Task: Filter these records by the string "columns", copying each line that holds it.

Material provided:
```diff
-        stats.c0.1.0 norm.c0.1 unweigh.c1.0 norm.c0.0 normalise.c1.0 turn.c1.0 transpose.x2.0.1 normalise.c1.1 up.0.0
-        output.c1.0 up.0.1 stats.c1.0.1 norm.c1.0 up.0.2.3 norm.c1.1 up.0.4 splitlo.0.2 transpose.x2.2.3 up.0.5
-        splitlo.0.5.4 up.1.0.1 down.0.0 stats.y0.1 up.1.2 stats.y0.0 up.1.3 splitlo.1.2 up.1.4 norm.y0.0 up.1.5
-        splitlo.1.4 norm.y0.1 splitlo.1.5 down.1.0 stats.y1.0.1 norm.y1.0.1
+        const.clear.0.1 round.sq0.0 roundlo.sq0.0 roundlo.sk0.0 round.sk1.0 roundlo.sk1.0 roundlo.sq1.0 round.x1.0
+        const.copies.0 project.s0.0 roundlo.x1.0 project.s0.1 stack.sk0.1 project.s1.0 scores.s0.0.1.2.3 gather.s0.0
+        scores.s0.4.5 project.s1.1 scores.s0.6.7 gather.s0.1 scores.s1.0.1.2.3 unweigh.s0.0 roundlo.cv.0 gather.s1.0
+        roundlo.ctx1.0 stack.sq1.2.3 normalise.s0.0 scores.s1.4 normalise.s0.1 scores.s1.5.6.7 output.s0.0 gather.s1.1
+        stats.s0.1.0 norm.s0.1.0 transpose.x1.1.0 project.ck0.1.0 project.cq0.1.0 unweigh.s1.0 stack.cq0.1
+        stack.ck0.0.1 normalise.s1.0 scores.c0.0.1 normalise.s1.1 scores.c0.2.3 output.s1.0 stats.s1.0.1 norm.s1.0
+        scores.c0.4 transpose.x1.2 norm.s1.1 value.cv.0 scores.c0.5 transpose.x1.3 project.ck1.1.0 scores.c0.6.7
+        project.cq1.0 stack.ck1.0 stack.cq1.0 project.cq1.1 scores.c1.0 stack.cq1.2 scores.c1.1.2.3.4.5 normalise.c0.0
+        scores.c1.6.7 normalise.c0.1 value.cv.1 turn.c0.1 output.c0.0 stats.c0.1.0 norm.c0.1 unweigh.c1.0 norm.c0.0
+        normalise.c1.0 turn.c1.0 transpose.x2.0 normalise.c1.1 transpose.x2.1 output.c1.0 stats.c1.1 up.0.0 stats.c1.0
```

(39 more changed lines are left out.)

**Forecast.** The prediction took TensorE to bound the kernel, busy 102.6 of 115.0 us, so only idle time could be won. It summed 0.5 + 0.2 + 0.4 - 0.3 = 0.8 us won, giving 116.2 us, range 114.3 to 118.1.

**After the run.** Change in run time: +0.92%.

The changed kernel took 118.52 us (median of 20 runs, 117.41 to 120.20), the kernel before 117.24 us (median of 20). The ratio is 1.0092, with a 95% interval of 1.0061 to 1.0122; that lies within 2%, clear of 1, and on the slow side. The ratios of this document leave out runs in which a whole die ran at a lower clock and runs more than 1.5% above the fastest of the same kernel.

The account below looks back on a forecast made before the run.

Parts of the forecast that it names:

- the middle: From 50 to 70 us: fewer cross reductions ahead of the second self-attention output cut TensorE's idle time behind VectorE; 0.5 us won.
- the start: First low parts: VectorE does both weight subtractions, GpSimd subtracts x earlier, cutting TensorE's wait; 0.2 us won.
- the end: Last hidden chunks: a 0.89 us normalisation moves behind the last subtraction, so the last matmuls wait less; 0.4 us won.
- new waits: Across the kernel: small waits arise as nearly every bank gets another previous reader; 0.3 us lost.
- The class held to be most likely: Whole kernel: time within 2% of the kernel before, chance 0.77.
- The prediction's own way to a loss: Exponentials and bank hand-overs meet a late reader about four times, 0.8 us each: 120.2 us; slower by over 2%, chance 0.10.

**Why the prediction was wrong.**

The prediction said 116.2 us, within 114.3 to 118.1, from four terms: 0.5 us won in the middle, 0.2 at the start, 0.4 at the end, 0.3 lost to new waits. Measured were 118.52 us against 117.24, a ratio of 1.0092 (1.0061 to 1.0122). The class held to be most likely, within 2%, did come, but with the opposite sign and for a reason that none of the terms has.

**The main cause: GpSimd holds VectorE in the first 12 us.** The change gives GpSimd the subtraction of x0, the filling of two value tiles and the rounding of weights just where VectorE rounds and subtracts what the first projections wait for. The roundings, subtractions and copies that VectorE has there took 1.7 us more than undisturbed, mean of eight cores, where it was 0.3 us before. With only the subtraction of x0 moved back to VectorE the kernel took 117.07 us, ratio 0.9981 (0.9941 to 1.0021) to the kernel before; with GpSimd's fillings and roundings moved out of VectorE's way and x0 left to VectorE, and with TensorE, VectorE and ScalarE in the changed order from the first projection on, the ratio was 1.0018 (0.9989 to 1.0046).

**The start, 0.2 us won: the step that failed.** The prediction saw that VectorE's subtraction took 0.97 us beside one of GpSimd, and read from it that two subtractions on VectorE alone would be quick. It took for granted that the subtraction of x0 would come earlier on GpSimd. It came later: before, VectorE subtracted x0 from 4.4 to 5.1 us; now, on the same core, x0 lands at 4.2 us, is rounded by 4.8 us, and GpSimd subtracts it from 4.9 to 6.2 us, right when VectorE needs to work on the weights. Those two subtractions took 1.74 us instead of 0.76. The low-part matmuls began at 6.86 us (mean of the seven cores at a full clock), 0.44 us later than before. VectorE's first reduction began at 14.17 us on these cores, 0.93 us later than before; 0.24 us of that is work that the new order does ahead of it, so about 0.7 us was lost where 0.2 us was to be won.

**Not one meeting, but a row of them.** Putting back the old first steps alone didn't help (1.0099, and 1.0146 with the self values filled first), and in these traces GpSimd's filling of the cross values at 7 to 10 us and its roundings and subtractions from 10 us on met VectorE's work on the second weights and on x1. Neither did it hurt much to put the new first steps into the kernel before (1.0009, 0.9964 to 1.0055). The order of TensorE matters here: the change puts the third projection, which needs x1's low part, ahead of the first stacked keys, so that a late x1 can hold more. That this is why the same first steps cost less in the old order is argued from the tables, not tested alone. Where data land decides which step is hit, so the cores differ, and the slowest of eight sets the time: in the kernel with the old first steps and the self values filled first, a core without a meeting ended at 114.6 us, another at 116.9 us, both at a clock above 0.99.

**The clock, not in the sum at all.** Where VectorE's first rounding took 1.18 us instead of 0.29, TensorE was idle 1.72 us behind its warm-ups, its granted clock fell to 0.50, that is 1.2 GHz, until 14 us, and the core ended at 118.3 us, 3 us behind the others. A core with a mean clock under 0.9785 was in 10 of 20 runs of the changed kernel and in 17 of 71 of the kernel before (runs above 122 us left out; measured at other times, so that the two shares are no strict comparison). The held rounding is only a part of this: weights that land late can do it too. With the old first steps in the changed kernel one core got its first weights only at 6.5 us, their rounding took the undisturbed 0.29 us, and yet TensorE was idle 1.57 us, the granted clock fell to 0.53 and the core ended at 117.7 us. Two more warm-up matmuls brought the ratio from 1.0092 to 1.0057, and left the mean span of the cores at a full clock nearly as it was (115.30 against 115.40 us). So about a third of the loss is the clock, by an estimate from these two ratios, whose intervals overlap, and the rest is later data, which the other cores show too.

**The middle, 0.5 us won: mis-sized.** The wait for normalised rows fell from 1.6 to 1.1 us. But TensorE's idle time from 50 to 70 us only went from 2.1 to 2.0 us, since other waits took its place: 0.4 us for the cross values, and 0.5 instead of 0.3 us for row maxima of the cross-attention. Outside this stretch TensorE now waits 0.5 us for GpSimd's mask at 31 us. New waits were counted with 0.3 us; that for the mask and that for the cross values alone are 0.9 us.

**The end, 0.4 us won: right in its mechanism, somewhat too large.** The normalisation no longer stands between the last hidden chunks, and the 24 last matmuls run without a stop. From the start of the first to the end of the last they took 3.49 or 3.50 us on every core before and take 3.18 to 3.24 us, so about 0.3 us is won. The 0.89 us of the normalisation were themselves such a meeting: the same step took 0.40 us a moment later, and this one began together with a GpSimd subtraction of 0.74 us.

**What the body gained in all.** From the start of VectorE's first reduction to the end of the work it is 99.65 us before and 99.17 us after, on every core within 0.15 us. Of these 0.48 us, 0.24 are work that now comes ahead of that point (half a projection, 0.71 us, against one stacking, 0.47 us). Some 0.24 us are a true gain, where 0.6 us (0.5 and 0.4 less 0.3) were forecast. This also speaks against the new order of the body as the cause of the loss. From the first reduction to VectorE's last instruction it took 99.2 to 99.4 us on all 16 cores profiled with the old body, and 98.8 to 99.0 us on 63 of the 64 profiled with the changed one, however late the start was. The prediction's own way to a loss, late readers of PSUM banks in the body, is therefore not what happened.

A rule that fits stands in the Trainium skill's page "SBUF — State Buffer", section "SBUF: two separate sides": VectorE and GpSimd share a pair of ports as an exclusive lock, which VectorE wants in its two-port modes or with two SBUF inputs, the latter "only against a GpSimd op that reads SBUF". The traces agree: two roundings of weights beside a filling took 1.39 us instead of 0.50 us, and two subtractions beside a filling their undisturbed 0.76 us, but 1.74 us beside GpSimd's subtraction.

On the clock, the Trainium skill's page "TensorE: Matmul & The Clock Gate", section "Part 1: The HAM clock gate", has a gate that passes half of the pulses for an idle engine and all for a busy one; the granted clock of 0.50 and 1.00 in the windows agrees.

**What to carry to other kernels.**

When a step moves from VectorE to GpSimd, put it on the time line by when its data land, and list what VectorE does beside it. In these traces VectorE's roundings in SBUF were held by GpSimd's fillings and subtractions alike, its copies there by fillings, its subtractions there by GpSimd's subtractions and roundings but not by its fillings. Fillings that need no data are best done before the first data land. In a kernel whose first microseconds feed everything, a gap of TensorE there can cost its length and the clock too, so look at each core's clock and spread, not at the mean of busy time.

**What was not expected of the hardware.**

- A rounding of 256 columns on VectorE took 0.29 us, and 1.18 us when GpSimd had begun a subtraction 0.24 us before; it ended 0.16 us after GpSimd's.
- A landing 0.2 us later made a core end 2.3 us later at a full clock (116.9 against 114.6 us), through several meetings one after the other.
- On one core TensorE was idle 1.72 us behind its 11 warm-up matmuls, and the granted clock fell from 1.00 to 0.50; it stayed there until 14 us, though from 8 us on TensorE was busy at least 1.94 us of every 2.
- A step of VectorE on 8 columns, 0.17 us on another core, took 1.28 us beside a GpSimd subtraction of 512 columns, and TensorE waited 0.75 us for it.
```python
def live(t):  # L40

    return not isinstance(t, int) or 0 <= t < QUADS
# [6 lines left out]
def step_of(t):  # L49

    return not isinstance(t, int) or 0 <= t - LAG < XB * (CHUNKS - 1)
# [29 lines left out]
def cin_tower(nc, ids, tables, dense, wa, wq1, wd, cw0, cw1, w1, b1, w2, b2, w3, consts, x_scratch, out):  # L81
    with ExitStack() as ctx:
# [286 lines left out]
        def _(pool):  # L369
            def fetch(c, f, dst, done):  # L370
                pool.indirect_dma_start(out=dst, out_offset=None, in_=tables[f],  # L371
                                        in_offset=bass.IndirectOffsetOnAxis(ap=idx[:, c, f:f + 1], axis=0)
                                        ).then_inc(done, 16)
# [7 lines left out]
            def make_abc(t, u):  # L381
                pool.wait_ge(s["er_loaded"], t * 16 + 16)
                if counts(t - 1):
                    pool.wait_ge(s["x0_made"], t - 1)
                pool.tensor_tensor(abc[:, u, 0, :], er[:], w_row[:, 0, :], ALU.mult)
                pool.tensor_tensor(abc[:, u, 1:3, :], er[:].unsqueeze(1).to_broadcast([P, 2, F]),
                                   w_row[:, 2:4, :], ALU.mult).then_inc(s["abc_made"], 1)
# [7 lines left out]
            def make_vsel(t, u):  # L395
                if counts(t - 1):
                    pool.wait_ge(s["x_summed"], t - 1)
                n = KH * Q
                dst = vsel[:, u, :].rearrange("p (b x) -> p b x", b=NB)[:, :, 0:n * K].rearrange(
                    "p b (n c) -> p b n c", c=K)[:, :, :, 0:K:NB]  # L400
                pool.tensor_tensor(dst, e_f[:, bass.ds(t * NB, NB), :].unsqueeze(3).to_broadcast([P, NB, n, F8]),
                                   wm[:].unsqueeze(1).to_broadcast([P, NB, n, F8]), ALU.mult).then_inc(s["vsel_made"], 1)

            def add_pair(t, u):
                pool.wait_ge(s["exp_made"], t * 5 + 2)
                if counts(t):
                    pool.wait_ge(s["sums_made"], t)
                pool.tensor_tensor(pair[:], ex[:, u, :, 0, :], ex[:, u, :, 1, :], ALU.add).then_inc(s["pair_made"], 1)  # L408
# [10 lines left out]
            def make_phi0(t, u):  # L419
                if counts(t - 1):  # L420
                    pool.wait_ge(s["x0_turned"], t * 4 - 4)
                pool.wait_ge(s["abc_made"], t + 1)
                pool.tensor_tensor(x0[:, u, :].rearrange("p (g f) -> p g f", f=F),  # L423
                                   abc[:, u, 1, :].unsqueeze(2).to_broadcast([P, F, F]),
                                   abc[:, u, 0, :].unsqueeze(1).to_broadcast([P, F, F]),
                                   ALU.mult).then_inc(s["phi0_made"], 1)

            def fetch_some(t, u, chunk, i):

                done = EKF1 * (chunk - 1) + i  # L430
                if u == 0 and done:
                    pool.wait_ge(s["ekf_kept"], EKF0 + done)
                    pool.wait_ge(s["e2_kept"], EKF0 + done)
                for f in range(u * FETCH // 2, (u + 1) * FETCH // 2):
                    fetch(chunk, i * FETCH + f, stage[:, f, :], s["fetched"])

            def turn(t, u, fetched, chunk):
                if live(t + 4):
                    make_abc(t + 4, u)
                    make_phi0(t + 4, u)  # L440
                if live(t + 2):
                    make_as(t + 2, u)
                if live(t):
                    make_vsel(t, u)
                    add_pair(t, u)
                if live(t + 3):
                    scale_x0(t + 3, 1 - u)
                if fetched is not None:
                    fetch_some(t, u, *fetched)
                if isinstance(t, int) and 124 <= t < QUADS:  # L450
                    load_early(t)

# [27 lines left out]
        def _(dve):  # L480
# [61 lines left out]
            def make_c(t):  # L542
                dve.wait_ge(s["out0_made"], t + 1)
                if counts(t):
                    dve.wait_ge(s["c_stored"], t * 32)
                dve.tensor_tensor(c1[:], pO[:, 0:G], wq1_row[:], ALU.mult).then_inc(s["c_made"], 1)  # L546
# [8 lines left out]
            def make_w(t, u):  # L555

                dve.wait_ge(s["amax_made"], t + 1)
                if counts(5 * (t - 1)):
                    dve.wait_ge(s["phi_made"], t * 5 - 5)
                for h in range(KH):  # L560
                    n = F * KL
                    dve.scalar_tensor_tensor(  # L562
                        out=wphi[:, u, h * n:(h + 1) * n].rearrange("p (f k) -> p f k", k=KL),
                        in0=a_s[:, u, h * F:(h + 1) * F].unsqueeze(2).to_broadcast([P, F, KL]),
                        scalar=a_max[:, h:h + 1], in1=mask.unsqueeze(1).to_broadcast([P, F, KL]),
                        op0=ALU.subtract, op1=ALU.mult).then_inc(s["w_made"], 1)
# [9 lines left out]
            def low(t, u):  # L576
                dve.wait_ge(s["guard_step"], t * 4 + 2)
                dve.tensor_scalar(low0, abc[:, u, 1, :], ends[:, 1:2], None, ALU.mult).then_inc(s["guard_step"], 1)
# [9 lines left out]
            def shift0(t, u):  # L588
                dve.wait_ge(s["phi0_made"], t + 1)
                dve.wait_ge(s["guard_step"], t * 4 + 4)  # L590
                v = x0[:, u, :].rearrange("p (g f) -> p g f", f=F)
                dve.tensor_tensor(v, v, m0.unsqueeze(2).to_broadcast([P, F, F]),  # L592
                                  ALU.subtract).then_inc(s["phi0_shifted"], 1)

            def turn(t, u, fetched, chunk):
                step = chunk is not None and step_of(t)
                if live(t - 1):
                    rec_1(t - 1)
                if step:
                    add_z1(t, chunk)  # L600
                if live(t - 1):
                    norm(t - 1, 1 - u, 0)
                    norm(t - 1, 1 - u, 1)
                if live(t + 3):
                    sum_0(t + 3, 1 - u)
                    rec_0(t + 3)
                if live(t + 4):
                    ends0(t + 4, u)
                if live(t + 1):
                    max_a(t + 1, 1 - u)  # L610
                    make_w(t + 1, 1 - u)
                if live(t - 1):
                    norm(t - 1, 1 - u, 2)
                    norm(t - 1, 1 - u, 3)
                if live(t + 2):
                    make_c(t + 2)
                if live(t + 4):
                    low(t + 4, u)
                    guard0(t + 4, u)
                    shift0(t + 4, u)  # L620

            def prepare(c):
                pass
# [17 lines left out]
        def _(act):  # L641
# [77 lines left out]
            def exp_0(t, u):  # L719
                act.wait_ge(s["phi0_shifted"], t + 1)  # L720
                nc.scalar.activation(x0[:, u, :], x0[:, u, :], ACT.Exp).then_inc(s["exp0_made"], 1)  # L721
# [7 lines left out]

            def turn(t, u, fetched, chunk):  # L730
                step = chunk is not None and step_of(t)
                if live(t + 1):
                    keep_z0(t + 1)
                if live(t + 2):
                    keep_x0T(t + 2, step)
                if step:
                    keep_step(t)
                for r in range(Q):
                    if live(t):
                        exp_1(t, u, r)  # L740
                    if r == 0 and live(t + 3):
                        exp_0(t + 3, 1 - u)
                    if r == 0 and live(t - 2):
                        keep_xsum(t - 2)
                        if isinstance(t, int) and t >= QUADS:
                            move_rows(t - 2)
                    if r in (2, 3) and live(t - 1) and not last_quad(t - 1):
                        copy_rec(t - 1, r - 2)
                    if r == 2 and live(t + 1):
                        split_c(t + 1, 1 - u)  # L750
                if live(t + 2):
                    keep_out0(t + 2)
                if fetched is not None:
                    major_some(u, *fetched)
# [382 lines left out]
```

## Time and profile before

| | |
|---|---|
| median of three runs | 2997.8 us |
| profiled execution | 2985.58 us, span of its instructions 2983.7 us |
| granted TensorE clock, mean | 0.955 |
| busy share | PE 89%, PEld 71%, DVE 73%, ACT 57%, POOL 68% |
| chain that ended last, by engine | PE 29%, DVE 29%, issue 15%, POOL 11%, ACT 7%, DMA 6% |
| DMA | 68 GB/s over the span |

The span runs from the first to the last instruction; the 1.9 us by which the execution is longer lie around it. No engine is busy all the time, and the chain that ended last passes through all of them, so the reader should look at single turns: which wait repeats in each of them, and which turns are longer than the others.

Problem solution:
- A rounding of 256 columns on VectorE took 0.29 us, and 1.18 us when GpSimd had begun a subtraction 0.24 us before; it ended 0.16 us after GpSimd's.
- A step of VectorE on 8 columns, 0.17 us on another core, took 1.28 us beside a GpSimd subtraction of 512 columns, and TensorE waited 0.75 us for it.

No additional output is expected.